ROANOKE TIMES 
                      Copyright (c) 1996, Roanoke Times

DATE: Friday, August 30, 1996                TAG: 9608300072
SECTION: EDITORIAL                PAGE: A15  EDITION: METRO 
SOURCE: SAL CHOUDHURY


BLACKSBURG COME THE FALL

DAY ONE. They start arriving one at a time ... young faces with inexhaustible energy. A middle-aged couple helps their son unload his belongings. The 10-year-old sister joins in with smaller articles; she senses an obscure pride and expectation not unlike the cabin boy handing over the battle plans to Adm. Nelson at Trafalgar. In this instance, it is a skateboard.

He is going to college. The father unburdens his mind with a sigh of relief as he empties the car. Now their son has a better opportunity in life than they did. A better education, a college degree that will open the doors to a better livelihood. The closing of a plant, perhaps, will not threaten the very core of his existence any longer. The mother looks at their young daughter with warm tenderness. Next time, they will have to bring her. Time passes so without mercy.

Computers and television sets, loudspeakers that could be mistaken for small closets, and once, some years ago, a cockatoo in a cage, cover the sidewalk. The seriously mature ones bring their coffee makers. For the citizen to be, somewhere in that pile of footlockers and roller blades hides a rosebud.

Some religions and cultures prefer to celebrate the entrance to adulthood with solemn ceremonies. The trepidation of the heart imbued with great expectations and unknown apprehensions of entering adulthood permeates this fall campus. Perhaps there is a parallel: the trepidation of the heart when an astronaut walks over the bridge into the capsule.

The responsible ones bring their toolboxes, the wealthy their skis. But that is not the point. Soon the urgency of something much more important will erase all these differences without making them the same. Yes, they will read some difficult books and learn some difficult ideas. But still, that is not the point.

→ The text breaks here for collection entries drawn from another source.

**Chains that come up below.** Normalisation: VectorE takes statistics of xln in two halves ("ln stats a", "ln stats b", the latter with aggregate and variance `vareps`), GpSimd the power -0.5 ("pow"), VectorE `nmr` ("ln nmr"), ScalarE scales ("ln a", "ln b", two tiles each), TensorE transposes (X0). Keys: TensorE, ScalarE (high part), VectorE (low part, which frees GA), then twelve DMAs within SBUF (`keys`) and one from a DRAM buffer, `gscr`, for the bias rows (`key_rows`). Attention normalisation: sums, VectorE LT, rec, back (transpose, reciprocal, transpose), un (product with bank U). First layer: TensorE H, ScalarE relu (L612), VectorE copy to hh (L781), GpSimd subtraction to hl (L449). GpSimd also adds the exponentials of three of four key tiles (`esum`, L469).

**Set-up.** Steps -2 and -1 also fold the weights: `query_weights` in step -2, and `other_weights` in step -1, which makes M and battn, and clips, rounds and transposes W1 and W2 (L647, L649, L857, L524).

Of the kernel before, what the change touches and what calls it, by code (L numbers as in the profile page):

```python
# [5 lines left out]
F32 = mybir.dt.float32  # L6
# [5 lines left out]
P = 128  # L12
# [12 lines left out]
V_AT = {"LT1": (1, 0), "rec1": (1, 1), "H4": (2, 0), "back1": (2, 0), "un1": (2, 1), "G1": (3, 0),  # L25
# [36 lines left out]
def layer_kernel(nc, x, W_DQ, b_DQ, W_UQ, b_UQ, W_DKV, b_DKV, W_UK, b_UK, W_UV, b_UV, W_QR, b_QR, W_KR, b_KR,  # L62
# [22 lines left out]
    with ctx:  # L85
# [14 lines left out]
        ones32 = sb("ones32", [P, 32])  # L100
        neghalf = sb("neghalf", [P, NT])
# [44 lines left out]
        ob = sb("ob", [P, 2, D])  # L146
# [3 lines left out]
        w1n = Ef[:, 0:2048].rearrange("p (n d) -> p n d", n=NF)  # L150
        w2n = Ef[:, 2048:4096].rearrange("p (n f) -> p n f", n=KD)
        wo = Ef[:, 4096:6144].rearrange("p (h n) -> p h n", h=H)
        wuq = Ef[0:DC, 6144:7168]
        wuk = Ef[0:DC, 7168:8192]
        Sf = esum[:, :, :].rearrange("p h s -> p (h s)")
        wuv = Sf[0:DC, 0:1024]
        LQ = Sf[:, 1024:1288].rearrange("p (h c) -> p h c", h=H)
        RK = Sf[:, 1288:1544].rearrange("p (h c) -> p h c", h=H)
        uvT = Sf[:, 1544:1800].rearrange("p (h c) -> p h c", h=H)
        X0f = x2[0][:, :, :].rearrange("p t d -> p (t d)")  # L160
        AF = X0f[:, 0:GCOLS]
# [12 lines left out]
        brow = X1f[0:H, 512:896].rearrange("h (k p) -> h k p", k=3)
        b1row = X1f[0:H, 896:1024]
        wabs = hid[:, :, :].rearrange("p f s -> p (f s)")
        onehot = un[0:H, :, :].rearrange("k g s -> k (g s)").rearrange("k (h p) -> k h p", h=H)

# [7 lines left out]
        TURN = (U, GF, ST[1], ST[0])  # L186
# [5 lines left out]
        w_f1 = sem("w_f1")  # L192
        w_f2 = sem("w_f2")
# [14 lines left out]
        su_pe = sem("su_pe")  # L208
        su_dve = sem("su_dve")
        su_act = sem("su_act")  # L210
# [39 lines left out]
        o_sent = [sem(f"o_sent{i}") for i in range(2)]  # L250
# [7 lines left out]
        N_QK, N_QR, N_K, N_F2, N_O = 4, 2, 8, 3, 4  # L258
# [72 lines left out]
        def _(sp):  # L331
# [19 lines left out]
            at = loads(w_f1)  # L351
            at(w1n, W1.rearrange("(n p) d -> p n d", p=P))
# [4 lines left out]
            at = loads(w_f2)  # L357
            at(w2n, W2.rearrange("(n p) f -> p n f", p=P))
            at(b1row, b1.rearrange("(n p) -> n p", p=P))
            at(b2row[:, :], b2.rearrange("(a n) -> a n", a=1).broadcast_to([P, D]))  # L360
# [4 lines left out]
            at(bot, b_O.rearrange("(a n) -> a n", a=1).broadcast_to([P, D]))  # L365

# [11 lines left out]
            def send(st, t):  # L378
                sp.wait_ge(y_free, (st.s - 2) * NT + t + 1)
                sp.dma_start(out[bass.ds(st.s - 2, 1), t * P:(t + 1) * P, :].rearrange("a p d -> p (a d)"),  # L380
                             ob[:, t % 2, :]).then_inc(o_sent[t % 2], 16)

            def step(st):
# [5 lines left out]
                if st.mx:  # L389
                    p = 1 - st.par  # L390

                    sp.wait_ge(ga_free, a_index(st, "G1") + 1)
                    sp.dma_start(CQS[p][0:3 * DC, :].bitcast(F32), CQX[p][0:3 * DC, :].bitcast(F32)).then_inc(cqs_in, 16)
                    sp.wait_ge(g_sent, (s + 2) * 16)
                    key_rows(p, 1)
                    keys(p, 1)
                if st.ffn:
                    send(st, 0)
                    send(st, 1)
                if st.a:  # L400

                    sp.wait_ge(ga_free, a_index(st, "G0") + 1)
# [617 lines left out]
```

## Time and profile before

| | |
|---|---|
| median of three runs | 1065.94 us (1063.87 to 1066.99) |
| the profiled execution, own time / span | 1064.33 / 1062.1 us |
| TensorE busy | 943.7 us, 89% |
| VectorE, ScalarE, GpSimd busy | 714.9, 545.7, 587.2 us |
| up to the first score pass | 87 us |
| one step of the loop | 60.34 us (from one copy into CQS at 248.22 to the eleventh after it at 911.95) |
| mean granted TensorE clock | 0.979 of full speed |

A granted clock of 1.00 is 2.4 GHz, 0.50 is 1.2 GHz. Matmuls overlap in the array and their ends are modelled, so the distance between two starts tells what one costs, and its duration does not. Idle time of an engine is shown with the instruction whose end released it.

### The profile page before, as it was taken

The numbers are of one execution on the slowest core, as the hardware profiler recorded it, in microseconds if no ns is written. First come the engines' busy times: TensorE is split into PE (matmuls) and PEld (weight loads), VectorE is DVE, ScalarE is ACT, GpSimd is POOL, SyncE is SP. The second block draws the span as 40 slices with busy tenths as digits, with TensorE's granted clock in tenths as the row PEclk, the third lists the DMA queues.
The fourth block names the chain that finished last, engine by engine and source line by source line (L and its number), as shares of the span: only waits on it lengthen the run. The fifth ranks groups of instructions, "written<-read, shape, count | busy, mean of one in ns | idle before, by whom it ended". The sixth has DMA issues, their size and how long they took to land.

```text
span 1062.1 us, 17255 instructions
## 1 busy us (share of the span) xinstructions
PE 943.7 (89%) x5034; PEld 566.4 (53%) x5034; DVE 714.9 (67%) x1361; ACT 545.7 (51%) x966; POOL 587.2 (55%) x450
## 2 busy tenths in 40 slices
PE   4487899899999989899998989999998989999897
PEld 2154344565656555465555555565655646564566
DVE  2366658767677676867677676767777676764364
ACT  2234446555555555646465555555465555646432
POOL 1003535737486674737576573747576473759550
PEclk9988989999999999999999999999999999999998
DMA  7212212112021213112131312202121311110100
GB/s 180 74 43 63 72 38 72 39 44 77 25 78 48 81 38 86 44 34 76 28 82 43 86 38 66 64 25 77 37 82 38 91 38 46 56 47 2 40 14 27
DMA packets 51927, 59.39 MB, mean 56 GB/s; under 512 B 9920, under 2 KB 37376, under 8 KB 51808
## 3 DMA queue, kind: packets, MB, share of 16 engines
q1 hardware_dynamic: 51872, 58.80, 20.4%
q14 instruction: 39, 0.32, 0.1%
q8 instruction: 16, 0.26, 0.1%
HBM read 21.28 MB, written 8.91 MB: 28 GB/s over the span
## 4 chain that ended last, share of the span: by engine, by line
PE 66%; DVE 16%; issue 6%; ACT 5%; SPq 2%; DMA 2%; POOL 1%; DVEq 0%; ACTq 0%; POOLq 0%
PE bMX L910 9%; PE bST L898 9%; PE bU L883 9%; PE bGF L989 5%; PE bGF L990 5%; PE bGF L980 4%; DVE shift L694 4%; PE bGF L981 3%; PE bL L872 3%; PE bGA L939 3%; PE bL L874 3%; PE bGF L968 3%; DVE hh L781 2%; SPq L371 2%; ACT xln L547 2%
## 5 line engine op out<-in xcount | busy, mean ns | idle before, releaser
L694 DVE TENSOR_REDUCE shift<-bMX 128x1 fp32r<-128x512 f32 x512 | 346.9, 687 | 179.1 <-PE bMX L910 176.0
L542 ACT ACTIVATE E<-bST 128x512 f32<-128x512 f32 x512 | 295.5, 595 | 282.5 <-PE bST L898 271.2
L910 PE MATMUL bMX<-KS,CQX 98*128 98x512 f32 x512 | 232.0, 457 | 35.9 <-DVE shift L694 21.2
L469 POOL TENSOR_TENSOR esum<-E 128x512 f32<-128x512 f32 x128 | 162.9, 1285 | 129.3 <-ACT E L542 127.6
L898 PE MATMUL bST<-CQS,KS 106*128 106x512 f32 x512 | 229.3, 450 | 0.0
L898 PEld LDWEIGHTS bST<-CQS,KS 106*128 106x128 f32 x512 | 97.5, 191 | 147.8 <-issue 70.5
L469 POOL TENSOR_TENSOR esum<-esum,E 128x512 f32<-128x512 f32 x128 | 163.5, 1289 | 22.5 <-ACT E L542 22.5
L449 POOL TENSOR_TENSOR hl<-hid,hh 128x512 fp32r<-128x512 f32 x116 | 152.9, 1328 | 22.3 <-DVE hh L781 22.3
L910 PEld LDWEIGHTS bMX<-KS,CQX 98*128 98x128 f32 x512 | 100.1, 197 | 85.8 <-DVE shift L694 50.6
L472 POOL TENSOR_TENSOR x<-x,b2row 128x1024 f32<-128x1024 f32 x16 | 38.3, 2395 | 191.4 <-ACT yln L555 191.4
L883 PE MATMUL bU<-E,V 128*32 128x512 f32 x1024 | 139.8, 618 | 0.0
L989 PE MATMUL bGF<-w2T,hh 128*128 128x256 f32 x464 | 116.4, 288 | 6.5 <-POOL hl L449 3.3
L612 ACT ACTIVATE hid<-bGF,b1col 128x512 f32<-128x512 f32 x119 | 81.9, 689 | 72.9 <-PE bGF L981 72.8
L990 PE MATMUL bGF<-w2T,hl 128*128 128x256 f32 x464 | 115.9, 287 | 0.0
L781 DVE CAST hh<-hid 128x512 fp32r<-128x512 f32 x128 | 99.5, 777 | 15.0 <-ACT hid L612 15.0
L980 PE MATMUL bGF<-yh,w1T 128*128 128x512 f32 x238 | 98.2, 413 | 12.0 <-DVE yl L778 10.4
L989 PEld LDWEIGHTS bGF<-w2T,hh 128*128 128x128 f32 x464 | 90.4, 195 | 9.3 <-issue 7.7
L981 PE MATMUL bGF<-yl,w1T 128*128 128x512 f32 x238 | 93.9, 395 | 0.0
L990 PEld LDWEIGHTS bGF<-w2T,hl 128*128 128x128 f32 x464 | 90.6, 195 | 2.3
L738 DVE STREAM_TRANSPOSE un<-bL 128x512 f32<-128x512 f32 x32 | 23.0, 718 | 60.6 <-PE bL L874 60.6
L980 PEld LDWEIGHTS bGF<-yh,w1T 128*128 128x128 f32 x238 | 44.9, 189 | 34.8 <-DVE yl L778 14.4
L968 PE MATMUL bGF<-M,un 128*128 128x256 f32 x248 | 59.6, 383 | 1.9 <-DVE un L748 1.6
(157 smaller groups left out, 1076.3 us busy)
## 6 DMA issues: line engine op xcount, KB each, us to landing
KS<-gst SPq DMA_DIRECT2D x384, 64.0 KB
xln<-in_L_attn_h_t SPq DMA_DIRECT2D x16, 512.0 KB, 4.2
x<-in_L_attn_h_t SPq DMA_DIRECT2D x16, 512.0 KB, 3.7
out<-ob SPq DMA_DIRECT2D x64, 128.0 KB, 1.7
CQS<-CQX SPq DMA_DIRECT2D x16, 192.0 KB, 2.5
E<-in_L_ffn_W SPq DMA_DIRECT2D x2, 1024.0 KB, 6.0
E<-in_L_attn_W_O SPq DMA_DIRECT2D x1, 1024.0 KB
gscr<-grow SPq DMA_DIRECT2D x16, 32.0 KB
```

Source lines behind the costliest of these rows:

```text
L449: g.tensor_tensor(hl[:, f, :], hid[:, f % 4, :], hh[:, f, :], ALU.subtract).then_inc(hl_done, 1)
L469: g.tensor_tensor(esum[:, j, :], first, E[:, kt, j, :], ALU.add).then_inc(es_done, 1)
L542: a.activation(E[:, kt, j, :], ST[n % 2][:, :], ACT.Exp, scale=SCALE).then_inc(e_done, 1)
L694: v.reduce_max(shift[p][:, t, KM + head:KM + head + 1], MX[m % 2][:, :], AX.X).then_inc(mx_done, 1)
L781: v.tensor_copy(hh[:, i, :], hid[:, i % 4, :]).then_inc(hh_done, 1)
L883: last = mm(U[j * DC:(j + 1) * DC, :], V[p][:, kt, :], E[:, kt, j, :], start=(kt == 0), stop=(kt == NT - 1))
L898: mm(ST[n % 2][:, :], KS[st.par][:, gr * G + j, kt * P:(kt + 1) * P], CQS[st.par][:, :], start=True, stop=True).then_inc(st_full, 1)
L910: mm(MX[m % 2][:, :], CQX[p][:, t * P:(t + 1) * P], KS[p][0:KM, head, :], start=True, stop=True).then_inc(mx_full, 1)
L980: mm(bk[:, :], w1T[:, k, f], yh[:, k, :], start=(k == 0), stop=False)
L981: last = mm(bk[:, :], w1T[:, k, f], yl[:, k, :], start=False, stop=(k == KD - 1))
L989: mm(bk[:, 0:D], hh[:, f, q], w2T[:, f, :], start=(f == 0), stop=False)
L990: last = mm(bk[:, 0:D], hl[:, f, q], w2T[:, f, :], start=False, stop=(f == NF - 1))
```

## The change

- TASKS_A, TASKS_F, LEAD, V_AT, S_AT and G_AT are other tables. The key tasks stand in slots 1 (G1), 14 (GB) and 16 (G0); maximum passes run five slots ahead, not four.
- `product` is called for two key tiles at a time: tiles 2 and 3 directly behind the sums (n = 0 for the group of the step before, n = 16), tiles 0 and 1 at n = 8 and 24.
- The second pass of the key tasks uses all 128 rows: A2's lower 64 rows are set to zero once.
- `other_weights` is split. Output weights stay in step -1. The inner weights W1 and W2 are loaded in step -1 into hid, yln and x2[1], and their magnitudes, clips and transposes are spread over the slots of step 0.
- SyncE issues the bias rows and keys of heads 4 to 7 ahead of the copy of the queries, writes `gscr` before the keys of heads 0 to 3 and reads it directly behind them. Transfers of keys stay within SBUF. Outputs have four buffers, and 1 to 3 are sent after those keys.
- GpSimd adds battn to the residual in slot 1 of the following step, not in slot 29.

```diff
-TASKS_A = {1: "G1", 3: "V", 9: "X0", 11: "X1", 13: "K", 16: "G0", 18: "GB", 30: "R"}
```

They come wearing arcane T-shirts heralding Whitesnake, and Guns and Roses. These are not the omens of insurrection but overt guises to conceal innocence. They never are the indicators of a lack of thought or intelligence. In some way, the older generation on campus basks in the reflected innocence of the young. But, regrettably, this innocence will have to be traded off for maturity.

Before long they will start to talk to each other. The ones from Alabama will speak differently from the ones from Montana. Some never swam in the Mississippi; others never saw snow. To some, eating snail, even if you call it by its French name, is just not done; to others, banana and peanut butter together make no sense.

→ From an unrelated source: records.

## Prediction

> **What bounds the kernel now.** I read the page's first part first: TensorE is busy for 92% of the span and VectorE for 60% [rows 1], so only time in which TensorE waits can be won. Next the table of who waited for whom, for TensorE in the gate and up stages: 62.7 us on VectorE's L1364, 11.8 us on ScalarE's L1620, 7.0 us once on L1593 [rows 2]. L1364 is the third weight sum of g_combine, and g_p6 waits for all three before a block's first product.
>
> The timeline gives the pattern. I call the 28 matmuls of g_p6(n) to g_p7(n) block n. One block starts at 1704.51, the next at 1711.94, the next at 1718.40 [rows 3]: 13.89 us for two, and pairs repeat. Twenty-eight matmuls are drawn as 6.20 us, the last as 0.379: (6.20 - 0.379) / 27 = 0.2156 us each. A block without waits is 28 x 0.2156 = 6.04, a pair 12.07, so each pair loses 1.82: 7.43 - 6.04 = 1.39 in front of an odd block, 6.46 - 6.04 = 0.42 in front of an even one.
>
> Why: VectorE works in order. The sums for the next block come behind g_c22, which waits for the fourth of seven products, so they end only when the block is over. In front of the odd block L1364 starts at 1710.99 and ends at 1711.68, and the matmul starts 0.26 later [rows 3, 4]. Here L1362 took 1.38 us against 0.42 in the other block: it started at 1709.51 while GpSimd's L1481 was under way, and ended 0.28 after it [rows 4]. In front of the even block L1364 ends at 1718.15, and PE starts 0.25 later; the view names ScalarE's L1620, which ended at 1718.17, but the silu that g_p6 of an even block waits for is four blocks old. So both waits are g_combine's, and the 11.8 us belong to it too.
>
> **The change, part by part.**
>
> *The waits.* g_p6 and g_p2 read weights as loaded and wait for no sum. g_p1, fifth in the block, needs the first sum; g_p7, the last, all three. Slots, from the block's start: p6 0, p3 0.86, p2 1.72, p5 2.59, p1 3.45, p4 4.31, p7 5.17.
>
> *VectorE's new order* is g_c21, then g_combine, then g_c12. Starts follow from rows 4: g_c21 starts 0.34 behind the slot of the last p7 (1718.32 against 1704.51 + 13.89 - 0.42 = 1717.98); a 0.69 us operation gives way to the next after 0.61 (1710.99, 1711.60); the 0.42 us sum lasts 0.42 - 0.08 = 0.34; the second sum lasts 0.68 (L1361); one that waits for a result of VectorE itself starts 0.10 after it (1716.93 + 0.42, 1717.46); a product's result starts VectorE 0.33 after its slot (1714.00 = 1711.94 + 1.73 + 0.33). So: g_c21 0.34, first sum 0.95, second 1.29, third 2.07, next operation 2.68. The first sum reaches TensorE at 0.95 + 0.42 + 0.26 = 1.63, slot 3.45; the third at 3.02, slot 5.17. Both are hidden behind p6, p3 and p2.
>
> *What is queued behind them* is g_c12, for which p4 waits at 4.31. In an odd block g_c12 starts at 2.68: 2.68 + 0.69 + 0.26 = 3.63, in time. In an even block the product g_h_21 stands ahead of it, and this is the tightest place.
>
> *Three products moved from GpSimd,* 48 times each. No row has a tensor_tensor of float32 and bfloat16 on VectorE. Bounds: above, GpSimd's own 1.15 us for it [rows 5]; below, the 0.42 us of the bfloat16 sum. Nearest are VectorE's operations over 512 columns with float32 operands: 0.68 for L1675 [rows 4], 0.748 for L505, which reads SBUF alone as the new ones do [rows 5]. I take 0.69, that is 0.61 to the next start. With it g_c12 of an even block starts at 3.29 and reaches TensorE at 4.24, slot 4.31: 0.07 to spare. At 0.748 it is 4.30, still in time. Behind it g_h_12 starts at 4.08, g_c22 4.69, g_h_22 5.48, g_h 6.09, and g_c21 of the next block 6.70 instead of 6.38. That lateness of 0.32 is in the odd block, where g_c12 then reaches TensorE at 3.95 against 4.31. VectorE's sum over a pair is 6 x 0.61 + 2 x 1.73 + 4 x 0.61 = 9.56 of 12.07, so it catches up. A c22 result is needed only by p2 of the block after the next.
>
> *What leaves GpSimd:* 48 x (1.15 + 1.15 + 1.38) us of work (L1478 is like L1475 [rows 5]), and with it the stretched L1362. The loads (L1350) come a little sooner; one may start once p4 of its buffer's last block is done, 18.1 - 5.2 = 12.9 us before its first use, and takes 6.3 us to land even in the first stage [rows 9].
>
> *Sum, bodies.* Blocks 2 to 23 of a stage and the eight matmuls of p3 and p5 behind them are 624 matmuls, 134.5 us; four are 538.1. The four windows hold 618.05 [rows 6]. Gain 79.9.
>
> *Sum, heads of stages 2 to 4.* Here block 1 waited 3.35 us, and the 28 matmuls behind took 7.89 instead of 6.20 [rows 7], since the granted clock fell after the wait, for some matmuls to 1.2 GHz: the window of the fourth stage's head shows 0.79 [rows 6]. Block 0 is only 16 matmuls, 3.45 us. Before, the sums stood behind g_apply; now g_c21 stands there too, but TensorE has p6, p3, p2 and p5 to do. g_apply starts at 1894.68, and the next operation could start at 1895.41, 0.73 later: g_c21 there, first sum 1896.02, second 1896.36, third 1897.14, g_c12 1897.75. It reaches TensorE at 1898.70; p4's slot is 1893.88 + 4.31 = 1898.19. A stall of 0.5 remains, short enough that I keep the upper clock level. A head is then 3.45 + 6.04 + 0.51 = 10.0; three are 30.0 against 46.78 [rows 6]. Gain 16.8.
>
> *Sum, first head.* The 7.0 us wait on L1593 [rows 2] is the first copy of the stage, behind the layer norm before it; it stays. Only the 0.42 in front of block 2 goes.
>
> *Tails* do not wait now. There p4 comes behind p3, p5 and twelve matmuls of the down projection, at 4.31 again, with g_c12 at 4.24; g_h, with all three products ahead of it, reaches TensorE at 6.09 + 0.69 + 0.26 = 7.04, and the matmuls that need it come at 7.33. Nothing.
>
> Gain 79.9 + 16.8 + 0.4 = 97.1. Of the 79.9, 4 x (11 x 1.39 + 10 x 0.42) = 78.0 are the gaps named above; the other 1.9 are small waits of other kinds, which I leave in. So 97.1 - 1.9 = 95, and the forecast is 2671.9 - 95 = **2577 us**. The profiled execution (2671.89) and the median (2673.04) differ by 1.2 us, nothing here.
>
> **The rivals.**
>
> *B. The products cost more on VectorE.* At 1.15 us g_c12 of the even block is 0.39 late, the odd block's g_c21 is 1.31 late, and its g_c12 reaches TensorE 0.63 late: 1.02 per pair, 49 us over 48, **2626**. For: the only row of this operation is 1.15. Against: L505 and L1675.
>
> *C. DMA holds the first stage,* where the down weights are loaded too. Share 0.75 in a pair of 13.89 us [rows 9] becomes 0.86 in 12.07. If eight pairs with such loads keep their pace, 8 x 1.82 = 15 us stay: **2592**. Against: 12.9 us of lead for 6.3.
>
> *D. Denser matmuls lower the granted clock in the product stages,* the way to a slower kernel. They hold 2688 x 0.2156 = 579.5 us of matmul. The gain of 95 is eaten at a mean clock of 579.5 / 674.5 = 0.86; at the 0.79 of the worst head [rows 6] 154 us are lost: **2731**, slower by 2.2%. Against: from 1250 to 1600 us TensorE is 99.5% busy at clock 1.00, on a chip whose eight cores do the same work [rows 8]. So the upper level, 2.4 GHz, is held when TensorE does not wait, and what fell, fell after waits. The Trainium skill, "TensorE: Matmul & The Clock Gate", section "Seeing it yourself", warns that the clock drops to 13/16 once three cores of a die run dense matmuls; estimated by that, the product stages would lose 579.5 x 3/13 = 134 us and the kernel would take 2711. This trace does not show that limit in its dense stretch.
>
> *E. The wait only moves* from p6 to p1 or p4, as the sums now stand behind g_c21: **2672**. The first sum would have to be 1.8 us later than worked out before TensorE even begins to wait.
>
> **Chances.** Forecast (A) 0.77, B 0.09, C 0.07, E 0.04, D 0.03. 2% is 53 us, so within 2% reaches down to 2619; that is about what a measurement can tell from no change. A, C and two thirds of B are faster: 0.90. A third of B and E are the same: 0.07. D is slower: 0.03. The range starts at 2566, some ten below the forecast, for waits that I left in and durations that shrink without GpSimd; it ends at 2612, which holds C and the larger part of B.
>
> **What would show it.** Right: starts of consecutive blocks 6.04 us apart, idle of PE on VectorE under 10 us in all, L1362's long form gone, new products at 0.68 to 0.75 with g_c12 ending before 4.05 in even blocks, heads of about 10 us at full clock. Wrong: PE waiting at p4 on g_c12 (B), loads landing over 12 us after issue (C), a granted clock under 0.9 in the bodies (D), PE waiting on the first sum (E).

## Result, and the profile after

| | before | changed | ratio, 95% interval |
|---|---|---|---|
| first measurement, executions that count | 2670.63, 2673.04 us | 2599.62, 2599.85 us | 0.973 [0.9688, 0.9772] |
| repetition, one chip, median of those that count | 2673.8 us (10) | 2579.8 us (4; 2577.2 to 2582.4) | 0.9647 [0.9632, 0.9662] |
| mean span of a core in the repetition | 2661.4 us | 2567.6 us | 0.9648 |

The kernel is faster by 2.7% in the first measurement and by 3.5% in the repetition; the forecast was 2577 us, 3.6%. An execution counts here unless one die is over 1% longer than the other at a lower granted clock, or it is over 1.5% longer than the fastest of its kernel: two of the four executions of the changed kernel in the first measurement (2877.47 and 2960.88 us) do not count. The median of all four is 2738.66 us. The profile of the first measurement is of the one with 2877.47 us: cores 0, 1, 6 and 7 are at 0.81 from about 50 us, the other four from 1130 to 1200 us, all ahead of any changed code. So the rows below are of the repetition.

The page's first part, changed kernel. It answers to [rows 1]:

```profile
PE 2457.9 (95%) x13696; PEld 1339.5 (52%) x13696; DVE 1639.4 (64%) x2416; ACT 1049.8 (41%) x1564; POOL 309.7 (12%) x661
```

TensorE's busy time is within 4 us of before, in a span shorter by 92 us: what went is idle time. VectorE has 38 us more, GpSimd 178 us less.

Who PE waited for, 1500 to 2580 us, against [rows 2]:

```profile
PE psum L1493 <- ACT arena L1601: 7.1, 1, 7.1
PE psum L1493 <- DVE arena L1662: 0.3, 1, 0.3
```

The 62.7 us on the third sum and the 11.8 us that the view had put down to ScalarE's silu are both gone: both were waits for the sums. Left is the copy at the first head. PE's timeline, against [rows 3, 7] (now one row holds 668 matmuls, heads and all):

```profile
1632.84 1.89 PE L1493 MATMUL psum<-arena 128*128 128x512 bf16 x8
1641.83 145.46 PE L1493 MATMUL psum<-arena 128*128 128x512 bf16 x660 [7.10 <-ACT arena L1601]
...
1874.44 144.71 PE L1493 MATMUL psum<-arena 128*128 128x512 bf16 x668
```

The Asian who learned English will have to relearn it again. He is soon embarrassed to recall why so many people had puzzled expressions when he spelled out his last name with the letter "zed"; now it is a "zee." No longer is a paper written about something, it is written on something: That's odd - for so long he wrote on the paper about something. Neither escargot, nor banana and peanut butter, will do. The Asian student will crave the aroma of cilantro, and the European some good bread. But before long, pizza-taco-sandwich and beer will become the common currency.

Is the university going to erase all these differences and make conforming "college boys" and "college girls" of all of them? Not at all! Within the regularities of the common ground lies hidden the unique opportunity for each student to excel in a manner without equal.

The university does not intend to make all equal in their respective abilities. Initially it offers a common but extensive intellectual environment. In the beginning, all the students will buy the same books, go to the same classes. This must be so. The specific calling of a single individual may only be discovered when the broad general possibilities are presented to the student body as a whole. Individual capabilities emerge slowly over time when the opportunities are presented; it may not be predetermined.

The university is an undivided singularity in its existence, but its mission is not so. The mission of the university is to inspirit in an individual a peerless excellence, to unlock the unique gift possessed by each one and unequaled by others. Nowhere in the world is someone splitting the atom within the audible distance of someone practicing the flute. The opportunity of the atom or the flute must present itself to the student.

They may come with differing personalities; but each leaves with a distinctive intellectual and human ability. And thus they are intelligent enough to know that a unity among fellow citizens is not brought about by unanimity of thought. That is the portent of expectations and apprehensions we see in the youthful faces every fall.

But we are slightly ahead of our story. Let us go back to Day One. It is evening now. His parents and the little sister are long gone. In the tiny dormitory room he can hear the echo of other students lugging their gear up and down the hall. The dining room will not be open for a few more days. He grabs his windbreaker and walks down to find a place to eat. In the distance he can hear the discordant din and see the reflected light above Main Street.

A cloudless sky domes Earth. Ursa Major continues its endless revolutions around the North Star. Cold wind blows the fallen leaves over the sidewalk; their dry sound sends a shivering chill down his back. The twisting leaves hold a never-ending argument with every nook and cranny. He puts his hands inside the pockets of the windbreaker to ward off the chilly wind.

Perhaps he will meet someone from Montana; tonight he is lonely.

Sal Choudhury is an associate professor of architecture at Virginia Tech.